J’ai examiné la Loi canadienne sur les droits de la personne et constaté que la législation fédérale interdit uniquement la discrimination fondée sur les condamnations pardonnées. Cela crée une mosaïque de protections selon l’endroit où l’on vit et travaille.
« L’incohérence entre les provinces signifie qu’une personne ayant un casier judiciaire peut avoir des droits à Vancouver qu’elle n’aurait pas à Calgary, » a déclaré Elizabeth Carter, professeure de droit à l’Université de Toronto, spécialisée en droit du travail. « Nous avons besoin de protections plus standardisées. »
Pour Chen, la décision apporte une certaine validation mais n’efface pas le revers professionnel. « L’indemnisation aide, mais devoir expliquer un licenciement aux employeurs potentiels a été dévastateur, » a-t-il dit.
Le tribunal a ordonné à Techwave de développer des politiques anti-discrimination et des formations en plus de la compensation financière.
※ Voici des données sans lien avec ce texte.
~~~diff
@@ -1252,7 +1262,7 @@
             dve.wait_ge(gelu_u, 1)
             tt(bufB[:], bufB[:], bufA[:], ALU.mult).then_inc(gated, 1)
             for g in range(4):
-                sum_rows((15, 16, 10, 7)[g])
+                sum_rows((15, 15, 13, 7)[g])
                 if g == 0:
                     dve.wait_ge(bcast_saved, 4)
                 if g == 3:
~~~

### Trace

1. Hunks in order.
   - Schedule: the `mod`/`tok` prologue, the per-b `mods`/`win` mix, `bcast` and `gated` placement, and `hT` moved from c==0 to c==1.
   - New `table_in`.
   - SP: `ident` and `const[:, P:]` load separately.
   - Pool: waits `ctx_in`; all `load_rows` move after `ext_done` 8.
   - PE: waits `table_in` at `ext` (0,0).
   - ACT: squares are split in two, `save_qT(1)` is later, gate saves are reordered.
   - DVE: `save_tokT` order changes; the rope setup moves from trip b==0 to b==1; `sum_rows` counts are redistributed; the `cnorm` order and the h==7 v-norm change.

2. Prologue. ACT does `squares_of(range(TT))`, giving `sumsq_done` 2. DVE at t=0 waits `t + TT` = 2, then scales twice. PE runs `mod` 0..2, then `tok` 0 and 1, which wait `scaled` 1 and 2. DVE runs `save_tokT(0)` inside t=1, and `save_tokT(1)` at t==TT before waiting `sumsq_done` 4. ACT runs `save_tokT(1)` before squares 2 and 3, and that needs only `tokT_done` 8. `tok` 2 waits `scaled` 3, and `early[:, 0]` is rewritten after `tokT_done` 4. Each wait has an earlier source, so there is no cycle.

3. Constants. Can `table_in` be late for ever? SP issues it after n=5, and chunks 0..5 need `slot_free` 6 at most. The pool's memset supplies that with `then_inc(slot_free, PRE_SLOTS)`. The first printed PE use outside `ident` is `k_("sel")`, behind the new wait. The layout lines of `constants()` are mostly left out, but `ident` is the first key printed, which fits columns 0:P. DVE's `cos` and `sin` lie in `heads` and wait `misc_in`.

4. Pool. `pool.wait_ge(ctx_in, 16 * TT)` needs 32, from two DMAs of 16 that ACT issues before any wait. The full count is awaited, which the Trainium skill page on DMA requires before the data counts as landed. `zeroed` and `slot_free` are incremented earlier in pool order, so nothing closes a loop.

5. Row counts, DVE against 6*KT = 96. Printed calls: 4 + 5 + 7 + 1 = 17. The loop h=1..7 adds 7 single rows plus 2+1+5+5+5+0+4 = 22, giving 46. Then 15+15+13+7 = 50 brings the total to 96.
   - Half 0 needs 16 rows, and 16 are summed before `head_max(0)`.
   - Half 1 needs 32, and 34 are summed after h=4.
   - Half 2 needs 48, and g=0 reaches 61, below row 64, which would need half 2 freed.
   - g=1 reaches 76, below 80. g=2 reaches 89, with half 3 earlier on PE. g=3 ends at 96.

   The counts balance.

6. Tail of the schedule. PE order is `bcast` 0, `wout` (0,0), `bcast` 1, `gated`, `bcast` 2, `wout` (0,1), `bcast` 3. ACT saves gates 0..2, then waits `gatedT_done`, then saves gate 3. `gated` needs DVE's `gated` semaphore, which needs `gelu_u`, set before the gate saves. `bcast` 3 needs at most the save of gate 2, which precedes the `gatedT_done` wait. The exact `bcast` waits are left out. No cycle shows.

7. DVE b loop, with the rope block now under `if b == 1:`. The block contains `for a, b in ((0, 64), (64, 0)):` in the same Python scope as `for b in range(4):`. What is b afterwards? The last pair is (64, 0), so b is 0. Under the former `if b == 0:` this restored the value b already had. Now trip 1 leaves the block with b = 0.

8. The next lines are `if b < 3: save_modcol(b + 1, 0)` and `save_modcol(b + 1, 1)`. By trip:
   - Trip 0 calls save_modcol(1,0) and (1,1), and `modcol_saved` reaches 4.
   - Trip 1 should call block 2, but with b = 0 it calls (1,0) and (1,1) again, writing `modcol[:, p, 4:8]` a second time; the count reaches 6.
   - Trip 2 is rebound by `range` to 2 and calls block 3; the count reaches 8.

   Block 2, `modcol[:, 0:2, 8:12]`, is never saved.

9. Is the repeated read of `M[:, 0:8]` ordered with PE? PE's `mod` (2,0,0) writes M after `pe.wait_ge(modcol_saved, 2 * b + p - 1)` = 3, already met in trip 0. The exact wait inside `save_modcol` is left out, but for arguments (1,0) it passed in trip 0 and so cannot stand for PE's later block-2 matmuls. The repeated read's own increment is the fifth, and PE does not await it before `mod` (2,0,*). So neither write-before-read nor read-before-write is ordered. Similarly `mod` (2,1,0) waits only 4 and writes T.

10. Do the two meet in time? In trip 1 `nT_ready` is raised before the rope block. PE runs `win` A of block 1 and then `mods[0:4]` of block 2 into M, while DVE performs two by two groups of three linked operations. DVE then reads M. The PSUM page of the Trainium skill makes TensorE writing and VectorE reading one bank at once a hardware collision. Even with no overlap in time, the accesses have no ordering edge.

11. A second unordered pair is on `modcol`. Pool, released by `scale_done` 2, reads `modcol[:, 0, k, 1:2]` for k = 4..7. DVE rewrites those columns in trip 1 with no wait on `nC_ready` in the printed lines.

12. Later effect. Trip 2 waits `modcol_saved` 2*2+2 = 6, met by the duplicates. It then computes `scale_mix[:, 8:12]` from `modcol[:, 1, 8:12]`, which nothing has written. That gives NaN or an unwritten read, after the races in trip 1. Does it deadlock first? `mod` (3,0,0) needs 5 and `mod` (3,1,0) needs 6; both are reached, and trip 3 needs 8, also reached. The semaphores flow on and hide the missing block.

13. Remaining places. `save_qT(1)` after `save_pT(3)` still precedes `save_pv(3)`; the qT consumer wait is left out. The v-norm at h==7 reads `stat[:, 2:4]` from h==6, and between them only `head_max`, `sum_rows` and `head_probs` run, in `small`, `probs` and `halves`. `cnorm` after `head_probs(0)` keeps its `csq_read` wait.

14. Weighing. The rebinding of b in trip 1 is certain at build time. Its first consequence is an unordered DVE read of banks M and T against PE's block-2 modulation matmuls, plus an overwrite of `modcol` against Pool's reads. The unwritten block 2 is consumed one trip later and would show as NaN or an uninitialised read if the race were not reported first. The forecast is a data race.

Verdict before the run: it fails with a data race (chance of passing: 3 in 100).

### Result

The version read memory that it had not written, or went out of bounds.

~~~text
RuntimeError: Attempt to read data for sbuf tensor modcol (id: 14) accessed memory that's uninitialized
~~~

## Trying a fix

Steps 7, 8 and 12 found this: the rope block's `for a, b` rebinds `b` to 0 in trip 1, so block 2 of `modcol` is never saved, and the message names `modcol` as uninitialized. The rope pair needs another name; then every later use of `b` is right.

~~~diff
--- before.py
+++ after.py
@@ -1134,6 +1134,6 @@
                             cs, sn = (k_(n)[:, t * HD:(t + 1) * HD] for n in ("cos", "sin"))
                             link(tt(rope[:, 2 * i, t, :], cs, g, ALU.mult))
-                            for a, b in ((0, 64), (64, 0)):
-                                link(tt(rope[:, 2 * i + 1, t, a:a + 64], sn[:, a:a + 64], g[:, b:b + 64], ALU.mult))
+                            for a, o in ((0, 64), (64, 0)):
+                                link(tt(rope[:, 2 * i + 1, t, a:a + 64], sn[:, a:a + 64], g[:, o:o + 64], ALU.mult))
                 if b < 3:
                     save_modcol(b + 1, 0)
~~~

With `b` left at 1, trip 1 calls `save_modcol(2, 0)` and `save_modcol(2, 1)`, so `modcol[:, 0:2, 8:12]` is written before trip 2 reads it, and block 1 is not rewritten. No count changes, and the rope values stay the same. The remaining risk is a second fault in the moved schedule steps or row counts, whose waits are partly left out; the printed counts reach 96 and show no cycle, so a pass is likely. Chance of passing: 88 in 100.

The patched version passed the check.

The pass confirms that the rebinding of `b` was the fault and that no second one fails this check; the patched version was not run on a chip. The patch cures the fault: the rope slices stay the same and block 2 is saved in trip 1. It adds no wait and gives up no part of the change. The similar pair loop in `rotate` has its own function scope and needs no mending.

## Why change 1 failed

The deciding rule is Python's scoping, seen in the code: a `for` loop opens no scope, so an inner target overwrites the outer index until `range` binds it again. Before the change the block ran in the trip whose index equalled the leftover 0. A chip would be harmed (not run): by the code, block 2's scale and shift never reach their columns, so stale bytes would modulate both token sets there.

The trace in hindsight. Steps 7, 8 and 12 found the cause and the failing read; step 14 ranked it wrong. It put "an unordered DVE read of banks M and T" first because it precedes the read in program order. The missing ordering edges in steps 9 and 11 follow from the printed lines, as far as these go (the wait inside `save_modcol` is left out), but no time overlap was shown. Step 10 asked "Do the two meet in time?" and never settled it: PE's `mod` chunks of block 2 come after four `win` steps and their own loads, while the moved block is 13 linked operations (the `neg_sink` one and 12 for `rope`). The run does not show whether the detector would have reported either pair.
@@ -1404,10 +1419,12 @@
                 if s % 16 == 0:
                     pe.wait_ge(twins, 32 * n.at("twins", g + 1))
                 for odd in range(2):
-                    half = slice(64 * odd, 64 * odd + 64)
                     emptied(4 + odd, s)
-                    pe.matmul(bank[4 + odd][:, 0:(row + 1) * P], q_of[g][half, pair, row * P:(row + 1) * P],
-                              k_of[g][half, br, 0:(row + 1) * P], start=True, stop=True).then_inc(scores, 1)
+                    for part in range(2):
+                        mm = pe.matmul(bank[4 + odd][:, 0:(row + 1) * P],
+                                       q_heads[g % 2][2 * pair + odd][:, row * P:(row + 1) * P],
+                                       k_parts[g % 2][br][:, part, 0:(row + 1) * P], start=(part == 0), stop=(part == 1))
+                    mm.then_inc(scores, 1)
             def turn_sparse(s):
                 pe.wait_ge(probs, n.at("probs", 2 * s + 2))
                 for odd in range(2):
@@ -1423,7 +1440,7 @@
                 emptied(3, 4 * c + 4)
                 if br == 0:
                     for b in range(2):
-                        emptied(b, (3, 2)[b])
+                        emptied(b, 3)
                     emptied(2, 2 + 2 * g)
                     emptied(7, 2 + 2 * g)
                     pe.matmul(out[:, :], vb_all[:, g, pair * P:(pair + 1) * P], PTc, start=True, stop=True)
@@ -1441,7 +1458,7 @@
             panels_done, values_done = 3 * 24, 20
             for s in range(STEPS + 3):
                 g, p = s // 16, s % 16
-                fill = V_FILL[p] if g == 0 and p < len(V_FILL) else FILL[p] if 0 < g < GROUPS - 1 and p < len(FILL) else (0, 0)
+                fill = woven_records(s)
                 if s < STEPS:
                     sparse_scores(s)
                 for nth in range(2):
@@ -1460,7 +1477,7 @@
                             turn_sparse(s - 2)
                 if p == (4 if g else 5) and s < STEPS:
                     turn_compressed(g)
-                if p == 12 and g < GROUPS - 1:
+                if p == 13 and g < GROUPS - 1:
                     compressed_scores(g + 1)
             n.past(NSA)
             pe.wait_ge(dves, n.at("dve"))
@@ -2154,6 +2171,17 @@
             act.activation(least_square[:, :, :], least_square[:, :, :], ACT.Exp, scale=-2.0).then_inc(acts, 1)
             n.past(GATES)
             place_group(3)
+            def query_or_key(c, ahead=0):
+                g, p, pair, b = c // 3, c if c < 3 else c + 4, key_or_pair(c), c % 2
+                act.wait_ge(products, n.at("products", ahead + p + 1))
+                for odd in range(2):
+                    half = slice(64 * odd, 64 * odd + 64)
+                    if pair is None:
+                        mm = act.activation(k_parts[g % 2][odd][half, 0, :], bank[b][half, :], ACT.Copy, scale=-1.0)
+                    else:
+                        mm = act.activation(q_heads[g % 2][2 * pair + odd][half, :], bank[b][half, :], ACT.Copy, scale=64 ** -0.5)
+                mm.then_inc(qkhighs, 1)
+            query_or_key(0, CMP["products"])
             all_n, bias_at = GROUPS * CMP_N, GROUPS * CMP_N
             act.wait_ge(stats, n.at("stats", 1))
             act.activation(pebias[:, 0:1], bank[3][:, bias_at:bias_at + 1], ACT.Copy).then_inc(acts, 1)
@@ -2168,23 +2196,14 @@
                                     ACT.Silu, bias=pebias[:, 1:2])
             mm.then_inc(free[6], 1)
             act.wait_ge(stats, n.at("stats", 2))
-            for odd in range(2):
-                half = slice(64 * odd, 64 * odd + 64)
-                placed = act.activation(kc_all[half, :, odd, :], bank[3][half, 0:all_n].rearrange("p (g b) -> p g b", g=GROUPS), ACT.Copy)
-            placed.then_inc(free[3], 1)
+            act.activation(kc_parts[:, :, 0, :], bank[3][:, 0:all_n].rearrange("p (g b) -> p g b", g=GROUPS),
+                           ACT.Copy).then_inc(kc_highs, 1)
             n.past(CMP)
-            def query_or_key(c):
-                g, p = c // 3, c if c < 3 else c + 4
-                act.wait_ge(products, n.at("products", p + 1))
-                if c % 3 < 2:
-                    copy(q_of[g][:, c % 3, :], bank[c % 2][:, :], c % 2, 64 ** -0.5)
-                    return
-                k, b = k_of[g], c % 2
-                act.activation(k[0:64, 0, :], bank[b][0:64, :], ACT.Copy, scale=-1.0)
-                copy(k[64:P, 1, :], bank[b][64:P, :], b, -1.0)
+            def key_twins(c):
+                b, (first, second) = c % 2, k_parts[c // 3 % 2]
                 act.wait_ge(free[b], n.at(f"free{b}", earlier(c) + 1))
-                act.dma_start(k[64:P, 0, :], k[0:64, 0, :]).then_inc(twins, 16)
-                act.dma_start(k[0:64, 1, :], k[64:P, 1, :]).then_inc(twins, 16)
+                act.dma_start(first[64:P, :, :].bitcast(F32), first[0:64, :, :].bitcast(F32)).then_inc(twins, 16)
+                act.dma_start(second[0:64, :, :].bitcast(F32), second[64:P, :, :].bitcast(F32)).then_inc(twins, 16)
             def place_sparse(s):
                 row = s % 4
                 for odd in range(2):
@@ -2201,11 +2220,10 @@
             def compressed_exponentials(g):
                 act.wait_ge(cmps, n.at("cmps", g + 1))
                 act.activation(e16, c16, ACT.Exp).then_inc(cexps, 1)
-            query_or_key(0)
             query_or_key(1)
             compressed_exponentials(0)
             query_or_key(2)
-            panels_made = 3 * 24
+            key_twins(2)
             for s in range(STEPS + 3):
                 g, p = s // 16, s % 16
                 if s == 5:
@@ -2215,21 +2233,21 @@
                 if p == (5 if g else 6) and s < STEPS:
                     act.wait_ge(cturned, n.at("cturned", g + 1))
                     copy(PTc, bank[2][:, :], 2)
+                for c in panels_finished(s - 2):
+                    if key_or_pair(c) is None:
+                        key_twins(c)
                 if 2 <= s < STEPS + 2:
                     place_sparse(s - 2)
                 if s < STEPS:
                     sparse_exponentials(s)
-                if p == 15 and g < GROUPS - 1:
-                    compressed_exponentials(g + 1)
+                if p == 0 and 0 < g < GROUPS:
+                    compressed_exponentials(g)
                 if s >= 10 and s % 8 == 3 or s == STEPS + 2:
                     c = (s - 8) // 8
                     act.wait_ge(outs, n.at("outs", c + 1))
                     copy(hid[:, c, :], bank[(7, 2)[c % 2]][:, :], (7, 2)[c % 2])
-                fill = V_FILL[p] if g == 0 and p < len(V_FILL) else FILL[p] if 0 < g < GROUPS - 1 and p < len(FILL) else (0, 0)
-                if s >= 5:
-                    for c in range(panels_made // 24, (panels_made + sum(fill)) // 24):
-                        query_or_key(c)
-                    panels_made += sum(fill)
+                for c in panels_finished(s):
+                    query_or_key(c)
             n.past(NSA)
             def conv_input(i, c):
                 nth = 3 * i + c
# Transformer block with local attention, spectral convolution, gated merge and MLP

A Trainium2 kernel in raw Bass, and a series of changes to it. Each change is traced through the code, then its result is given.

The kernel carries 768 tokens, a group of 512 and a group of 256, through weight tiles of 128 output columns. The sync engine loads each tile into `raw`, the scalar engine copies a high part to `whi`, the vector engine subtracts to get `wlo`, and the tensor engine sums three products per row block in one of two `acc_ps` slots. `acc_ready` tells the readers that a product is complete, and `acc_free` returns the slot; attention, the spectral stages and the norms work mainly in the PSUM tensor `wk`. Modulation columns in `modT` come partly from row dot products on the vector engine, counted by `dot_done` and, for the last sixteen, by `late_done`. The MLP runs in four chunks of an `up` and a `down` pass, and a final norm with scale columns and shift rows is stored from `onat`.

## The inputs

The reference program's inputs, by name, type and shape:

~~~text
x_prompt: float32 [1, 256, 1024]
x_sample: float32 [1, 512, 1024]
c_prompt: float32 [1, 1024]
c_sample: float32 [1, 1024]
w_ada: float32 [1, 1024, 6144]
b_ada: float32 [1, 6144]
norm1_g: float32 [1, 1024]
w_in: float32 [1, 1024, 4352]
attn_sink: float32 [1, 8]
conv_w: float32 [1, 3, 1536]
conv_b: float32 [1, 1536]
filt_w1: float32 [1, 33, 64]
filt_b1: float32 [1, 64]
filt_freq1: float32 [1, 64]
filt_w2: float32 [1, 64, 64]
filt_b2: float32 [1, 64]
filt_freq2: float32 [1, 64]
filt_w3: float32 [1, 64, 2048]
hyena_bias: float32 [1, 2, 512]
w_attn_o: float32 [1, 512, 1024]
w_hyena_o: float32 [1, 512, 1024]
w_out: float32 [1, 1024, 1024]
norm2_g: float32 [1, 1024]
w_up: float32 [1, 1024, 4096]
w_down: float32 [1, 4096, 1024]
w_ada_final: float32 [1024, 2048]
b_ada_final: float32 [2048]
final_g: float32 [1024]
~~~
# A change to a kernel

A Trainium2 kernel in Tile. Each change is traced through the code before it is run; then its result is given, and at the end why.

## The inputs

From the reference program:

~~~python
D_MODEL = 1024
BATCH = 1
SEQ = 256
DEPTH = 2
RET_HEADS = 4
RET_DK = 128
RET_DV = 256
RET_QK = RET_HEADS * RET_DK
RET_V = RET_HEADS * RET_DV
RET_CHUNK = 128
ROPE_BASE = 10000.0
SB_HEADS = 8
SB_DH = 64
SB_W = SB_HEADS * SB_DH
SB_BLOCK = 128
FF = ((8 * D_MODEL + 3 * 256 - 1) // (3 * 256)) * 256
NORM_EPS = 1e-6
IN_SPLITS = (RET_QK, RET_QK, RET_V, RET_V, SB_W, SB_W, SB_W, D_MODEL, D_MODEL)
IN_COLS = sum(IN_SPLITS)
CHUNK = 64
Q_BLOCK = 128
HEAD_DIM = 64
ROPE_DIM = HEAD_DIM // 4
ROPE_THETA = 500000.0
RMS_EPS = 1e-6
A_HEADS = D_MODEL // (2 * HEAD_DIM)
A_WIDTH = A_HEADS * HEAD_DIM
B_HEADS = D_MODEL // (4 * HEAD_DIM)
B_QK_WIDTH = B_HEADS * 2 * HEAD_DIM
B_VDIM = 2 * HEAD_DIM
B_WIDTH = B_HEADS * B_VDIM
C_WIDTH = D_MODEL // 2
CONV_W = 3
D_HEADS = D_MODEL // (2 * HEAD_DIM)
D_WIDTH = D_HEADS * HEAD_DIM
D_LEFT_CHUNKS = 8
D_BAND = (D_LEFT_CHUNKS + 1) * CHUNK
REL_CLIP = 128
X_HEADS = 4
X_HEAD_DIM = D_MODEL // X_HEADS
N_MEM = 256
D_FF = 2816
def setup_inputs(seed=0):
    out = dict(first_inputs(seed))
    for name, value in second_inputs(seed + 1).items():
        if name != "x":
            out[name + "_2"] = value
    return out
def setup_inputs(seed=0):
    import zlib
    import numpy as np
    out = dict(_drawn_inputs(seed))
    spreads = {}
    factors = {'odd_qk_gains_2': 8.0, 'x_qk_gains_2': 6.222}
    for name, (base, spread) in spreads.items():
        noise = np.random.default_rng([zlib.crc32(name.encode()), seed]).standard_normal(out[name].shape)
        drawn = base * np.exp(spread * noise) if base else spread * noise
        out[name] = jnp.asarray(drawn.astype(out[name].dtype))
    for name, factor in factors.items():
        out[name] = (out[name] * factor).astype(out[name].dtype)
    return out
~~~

L’entreprise a décliné mes demandes de commentaires, citant des « considérations juridiques en cours. »
Les experts juridiques que j’ai consultés croient que cette affaire pourrait influencer la façon dont d’autres tribunaux provinciaux abordent des réclamations similaires de discrimination. Cela sert également d’avertissement aux employeurs que les vérifications d’antécédents automatisées sans évaluation contextuelle peuvent violer les lois sur les droits de la personne.
L’Association canadienne des sociétés Elizabeth Fry, qui défend le traitement équitable des personnes marginalisées, a salué la décision. « L’emploi est une pierre angulaire de la réintégration réussie, » indique leur déclaration. « Cette décision reconnaît que les gens méritent d’être jugés sur leurs mérites actuels, pas uniquement sur des erreurs passées. »
Alors que le Canada fait face à des pénuries de main-d’œuvre dans plusieurs secteurs, l’argument économique en faveur de pratiques d’embauche équitables devient plus fort. Le Conference Board du Canada estime que l’élimination des obstacles pour les personnes ayant un casier judiciaire pourrait ajouter des milliards à l’économie annuellement.
Pour ceux qui font actuellement face à une discrimination similaire, Williams conseille de tout documenter et de contacter rapidement les commissions provinciales des droits de la personne, car les délais pour déposer des plaintes varient selon les juridictions.
Cette affaire nous rappelle que la vraie justice s’étend au-delà des tribunaux jusque dans les milieux de travail quotidiens, où les secondes chances et le traitement équitable transforment des vies et renforcent les communautés.